Menurut dia, pemberian subsidi kepada angkutan umum belum sepenuhnya berlaku pascakenaikan harga BBM bersubsidi. Meskipun pemerintah telah memberikan subsidi untuk pajak bea balik nama kendaraan bermotor untuk angkutan umum atau sewa sebesar 40 persen, tetapi hal itu tidak berlaku bagi kendaraan bermesin di atas 2.000 cc ke atas.
Pascakenaikan harga BBM bersubsidi, Yus menjelaskan bahwa untuk angkutan umum antarkota dalam provinsi (AKDP) telah ditetapkan rata-rata naik menjadi 20 persen dari harga yang berlaku saat ini. Ia mencontohkan untuk jurusan Denpasar-Gilimanuk untuk tarif nonekonomi harga sebelumnya sekitar Rp 20 ribu dan kini menjadi sekitar Rp 25 ribu. Sedangkan untuk angkutan antarprovinsi (AKAP) telah ditentukan pemerintah yang berkisar 20-30 persen.
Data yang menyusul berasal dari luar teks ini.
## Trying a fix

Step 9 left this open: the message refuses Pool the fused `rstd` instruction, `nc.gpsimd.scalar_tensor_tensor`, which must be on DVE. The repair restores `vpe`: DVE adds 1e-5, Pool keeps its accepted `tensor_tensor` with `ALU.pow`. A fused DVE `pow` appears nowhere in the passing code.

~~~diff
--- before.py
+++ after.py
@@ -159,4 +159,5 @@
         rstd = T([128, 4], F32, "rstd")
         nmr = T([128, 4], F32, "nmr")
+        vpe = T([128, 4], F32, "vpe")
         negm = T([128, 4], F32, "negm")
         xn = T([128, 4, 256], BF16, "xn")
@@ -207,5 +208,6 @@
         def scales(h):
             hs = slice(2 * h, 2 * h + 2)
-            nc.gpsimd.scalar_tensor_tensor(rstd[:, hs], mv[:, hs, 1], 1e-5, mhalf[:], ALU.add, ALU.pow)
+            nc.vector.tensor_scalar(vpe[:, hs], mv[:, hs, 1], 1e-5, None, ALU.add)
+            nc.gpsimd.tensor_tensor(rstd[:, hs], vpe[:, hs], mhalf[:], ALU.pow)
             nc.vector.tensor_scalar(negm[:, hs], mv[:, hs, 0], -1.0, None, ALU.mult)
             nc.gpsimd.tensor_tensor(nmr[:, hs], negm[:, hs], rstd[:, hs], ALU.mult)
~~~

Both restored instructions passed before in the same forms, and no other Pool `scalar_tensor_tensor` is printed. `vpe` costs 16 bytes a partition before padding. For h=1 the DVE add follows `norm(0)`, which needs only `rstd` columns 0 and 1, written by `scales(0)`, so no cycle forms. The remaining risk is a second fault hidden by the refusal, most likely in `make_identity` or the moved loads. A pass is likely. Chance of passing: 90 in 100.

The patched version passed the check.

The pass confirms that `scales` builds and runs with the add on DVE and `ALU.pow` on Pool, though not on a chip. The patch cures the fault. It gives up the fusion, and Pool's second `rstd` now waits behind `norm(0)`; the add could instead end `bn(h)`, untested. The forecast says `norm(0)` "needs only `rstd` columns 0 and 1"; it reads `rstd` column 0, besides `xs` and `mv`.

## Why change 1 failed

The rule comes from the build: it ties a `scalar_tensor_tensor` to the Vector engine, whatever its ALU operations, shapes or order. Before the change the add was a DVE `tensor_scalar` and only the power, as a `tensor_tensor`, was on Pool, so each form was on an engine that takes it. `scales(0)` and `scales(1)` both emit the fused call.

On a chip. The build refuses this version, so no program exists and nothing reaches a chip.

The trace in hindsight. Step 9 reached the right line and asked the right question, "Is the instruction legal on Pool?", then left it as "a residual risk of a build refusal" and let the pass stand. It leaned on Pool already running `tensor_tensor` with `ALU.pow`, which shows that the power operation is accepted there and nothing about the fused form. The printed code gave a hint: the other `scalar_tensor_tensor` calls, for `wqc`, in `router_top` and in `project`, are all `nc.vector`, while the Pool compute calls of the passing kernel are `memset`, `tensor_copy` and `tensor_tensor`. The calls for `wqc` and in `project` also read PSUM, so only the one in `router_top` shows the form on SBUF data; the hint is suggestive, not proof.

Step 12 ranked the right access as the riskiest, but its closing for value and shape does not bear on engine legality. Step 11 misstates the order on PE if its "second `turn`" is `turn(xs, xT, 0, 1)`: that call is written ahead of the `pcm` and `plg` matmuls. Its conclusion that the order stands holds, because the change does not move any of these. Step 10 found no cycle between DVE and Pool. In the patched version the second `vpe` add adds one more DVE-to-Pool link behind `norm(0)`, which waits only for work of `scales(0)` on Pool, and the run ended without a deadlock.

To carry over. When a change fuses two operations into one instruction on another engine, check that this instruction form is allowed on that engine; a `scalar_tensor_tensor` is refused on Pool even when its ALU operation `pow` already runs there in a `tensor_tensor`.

Sementara itu untuk angkutan sewa dan pariwisata, harganya berdasarkan kesepakatan antara pihak operator dan pengguna jasa. "Untuk angkutan sewa dan pariwisata kenaikannya rata-rata sekitar 20 persen, tetapi harga itu kembali ke pangsa pasar berdasarkan kesepakatan dengan pengguna," jelasnya.
Yus mengungkapkan bahwa apabila mendapat keringanan PPN maka membantu para pengusaha angkutan umum ditengah dilema yang dirasakan Organda. Saat ini tingkat pengguna angkutan umum di Provinsi Bali berada di bawah lima persen sementara penggunaan kendaraan pribadi semakin meroket. "Kalau di atas 10 persen (tingkat pengguna kendaraan umum) itu baru bagus. Kami berharap pemerintah bisa mengalihkan," ucapnya.